- [Assignment]:
I'd like every line from the material below that has "names" in it.

- [Excerpted records]:
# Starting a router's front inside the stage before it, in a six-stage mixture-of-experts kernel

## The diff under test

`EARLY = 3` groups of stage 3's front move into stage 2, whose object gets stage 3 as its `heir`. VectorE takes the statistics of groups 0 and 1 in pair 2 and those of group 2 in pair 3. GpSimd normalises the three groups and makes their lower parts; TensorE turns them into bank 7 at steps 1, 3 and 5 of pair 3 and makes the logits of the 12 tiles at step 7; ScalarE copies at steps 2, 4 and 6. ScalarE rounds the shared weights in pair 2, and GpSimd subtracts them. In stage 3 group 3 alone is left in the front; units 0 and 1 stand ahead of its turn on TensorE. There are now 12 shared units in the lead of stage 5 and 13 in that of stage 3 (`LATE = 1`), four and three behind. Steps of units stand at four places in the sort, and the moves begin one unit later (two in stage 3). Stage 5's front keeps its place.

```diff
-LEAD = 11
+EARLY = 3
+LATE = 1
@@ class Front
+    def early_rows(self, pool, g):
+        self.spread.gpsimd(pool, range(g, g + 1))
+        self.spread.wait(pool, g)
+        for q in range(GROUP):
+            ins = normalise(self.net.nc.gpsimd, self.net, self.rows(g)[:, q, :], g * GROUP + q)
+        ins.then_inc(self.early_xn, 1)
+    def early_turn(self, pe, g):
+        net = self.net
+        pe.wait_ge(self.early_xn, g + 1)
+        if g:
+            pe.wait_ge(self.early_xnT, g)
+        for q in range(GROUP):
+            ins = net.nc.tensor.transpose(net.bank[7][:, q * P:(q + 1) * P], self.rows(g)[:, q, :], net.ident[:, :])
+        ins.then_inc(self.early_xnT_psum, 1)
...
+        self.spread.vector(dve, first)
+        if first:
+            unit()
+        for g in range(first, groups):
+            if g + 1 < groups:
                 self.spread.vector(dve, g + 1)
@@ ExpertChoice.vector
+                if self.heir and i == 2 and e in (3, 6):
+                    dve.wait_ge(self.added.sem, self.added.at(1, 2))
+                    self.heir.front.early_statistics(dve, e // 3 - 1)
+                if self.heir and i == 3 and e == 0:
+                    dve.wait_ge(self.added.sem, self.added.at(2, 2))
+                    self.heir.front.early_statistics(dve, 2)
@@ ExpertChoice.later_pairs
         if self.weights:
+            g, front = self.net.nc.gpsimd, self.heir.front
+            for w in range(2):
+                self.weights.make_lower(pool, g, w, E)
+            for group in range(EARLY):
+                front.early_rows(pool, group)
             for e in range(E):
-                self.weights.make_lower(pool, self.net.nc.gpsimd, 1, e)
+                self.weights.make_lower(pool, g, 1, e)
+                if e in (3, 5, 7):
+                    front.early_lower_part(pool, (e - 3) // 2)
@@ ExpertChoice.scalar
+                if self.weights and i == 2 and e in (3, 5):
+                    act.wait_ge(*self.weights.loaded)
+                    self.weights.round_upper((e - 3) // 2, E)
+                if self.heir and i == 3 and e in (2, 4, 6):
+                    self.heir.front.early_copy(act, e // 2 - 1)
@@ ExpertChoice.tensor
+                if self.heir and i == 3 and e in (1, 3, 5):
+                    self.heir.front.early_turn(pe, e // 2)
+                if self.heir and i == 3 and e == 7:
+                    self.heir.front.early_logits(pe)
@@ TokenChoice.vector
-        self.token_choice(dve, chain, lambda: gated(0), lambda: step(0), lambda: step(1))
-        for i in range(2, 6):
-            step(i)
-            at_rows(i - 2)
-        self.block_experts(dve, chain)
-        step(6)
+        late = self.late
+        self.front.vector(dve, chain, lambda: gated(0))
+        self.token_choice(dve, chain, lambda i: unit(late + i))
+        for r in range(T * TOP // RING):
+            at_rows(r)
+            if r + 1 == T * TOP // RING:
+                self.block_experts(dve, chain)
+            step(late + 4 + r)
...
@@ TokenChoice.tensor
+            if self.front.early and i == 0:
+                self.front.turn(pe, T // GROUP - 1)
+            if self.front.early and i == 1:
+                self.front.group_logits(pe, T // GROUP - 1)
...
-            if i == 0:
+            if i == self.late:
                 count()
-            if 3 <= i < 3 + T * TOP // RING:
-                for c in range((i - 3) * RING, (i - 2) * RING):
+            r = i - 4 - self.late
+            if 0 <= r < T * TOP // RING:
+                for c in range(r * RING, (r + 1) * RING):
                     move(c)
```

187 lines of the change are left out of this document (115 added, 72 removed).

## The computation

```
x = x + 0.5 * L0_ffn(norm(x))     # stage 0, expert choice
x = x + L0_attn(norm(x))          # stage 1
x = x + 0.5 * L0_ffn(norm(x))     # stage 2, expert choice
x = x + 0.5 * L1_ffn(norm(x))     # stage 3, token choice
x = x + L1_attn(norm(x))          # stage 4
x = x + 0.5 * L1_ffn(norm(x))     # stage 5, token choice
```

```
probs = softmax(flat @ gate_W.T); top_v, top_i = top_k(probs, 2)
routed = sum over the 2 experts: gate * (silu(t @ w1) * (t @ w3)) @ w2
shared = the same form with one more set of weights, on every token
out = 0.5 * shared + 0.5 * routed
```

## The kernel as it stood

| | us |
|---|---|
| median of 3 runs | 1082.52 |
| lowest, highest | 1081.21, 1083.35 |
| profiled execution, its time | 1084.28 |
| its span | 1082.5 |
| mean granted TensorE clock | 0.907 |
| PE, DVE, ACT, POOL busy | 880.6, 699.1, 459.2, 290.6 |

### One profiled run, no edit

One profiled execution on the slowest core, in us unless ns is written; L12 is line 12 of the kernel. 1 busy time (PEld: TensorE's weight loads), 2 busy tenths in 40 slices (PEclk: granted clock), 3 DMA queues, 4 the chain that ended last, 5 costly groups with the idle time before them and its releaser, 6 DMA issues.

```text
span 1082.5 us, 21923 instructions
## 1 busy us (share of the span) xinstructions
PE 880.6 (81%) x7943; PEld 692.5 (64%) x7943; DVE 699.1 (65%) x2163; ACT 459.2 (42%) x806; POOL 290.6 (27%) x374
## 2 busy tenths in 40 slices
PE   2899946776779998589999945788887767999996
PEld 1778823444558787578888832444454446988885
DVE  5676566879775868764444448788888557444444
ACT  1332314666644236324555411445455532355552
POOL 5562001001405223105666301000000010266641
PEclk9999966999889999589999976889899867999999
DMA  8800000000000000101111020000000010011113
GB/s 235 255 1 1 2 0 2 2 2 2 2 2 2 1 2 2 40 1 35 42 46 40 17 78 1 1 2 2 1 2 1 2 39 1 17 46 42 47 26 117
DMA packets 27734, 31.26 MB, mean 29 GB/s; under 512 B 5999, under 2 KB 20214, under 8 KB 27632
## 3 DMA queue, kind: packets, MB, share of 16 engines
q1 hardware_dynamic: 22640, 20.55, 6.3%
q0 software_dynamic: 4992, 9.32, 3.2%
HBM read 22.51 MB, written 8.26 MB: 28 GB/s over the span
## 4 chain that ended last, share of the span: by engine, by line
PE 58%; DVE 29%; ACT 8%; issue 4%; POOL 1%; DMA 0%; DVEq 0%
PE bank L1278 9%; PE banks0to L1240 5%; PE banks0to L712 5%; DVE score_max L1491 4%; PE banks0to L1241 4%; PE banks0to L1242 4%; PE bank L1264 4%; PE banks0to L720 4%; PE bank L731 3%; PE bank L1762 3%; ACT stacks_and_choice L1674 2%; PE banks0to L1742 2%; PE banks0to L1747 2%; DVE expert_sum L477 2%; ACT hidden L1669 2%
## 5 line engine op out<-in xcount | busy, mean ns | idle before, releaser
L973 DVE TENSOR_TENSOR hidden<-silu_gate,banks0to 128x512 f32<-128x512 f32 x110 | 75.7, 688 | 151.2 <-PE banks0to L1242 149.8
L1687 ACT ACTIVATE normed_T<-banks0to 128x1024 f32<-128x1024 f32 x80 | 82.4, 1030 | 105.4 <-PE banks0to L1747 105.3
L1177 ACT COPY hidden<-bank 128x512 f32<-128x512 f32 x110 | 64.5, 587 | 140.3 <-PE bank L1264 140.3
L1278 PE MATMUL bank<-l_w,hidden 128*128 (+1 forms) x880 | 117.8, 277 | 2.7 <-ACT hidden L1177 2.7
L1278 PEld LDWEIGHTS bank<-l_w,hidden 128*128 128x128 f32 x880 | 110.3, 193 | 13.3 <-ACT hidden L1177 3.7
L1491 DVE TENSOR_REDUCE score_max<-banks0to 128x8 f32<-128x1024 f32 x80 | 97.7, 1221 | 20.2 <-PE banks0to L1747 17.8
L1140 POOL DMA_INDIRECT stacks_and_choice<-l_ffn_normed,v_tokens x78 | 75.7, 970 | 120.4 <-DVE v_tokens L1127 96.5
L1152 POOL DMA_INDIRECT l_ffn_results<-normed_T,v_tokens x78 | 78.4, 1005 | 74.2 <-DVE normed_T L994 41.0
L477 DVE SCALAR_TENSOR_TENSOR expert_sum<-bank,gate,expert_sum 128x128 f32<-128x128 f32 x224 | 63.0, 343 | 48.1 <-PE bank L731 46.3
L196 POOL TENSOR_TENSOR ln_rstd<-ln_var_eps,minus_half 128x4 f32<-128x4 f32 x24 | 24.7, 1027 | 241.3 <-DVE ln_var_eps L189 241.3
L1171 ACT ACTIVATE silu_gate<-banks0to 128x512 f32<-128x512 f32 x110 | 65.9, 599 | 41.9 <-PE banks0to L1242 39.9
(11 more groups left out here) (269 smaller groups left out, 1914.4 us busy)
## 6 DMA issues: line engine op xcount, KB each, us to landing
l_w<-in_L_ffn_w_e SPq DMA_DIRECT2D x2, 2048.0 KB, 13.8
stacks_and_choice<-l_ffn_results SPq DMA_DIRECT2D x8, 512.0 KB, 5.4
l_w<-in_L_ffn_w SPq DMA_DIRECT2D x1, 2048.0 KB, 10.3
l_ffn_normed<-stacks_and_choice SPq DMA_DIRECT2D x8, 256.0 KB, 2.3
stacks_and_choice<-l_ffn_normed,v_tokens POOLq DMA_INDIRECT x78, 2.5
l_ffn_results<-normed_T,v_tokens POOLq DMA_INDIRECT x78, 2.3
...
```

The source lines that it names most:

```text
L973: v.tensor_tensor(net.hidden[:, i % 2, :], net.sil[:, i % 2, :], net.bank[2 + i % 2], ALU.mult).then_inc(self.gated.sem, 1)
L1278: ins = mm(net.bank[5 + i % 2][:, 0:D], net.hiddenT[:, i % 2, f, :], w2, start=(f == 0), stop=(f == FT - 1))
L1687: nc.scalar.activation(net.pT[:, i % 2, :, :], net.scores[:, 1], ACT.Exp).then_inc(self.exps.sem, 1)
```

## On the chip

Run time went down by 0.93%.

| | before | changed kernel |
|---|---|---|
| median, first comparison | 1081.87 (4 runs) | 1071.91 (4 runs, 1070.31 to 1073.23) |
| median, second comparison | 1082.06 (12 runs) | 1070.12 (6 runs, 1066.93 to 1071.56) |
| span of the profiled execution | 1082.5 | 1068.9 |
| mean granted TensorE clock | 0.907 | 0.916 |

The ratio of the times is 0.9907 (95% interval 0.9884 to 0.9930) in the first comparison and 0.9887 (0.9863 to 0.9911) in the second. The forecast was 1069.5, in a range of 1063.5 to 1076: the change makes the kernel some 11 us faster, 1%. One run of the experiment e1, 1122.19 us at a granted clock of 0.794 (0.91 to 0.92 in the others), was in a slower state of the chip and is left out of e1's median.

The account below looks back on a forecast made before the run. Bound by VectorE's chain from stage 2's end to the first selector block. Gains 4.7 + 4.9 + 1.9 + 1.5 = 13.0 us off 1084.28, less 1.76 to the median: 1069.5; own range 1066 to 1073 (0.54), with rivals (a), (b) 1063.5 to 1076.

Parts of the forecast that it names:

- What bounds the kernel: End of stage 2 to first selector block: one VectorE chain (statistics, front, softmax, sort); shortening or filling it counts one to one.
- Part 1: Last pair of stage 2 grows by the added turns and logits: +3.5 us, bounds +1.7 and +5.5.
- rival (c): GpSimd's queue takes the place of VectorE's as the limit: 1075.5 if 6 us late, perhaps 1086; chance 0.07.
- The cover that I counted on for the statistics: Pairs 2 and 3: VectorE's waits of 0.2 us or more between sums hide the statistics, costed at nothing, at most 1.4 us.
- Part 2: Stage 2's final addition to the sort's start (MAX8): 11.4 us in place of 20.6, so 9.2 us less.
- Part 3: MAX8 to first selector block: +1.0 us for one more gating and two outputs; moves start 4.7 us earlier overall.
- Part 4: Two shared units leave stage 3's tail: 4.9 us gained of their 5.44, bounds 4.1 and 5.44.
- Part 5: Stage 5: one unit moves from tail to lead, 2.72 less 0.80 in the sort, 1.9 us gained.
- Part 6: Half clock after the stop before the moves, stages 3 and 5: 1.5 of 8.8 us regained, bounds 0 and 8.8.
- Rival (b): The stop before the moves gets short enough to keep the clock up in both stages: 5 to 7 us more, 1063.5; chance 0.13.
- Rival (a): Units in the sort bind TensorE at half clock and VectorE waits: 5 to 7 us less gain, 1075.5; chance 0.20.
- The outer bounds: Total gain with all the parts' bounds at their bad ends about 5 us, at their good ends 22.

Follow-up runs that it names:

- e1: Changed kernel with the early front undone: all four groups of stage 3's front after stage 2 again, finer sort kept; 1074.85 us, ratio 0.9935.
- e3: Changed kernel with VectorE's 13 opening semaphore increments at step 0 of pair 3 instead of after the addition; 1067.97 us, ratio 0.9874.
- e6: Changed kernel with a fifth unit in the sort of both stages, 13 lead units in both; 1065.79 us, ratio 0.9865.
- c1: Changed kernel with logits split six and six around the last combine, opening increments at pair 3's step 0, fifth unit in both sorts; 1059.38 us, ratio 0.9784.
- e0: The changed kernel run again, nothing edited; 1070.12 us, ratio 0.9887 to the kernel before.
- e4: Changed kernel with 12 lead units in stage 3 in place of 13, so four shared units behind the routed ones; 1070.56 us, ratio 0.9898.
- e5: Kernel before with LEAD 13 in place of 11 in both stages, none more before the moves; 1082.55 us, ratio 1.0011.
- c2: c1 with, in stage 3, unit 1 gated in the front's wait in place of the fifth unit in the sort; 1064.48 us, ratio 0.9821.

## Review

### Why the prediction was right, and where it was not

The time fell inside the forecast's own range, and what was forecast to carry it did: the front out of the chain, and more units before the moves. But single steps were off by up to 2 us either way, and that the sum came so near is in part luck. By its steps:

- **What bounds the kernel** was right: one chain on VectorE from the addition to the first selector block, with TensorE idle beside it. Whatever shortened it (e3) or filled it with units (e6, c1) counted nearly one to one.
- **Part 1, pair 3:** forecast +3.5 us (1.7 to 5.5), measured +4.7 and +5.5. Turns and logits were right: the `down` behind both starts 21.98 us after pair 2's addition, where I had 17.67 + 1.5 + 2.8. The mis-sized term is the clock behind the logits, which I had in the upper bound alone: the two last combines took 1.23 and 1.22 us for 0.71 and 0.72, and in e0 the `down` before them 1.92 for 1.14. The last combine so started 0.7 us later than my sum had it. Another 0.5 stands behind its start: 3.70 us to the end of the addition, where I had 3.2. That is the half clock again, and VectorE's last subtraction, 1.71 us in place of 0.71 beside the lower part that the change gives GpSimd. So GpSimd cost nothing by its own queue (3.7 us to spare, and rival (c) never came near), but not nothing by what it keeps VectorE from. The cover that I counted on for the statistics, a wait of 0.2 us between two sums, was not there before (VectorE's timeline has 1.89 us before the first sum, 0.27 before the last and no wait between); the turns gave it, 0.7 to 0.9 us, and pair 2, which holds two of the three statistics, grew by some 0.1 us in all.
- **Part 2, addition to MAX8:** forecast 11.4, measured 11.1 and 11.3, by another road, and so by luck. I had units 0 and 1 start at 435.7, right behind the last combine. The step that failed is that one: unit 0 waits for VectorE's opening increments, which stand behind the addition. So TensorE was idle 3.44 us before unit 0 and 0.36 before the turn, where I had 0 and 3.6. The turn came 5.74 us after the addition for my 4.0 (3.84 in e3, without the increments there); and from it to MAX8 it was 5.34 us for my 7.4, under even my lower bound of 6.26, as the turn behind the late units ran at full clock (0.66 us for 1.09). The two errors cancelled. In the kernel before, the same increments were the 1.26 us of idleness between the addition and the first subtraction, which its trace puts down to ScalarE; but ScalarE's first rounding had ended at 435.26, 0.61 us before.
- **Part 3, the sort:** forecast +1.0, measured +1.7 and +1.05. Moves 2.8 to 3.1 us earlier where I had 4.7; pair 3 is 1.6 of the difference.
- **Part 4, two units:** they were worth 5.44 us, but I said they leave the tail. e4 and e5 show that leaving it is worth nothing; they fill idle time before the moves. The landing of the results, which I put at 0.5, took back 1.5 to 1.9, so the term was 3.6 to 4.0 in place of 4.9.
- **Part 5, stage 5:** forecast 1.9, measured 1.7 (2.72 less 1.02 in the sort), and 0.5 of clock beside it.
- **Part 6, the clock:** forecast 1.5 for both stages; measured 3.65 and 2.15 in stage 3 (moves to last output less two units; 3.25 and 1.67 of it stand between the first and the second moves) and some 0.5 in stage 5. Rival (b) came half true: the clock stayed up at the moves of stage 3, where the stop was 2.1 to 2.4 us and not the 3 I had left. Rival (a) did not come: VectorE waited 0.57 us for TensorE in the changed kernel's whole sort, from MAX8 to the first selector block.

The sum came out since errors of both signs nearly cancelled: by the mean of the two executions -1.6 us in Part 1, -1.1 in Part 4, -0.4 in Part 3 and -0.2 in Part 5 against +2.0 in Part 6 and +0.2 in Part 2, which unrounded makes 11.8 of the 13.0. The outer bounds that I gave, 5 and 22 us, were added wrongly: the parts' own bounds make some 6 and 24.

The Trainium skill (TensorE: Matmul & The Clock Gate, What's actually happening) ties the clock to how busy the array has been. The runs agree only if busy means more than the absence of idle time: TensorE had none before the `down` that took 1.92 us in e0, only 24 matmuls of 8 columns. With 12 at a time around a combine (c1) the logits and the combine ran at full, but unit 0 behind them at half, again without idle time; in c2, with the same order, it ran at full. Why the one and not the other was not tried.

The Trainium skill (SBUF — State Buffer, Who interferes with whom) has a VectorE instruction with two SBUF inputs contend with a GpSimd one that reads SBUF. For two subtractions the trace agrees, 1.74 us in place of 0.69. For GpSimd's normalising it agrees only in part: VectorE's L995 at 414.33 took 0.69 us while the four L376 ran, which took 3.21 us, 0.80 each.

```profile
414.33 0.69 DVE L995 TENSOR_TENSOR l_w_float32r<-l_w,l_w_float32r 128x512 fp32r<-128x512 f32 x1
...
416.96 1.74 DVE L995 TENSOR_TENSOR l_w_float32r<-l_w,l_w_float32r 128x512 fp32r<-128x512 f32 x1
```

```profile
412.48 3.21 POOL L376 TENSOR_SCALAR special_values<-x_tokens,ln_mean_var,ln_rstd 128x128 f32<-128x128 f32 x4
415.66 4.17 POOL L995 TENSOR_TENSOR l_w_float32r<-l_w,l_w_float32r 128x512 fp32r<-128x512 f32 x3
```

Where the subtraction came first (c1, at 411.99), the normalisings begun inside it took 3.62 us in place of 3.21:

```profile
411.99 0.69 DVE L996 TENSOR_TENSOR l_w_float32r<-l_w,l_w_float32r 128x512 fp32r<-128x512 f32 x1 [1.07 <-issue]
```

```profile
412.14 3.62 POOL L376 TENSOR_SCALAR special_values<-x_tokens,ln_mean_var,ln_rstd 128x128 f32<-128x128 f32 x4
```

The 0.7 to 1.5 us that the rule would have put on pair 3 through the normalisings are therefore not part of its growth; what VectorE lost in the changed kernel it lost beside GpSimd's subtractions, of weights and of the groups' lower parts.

- [Exercise answer]:
The source lines that it names most:
Parts of the forecast that it names:
Follow-up runs that it names:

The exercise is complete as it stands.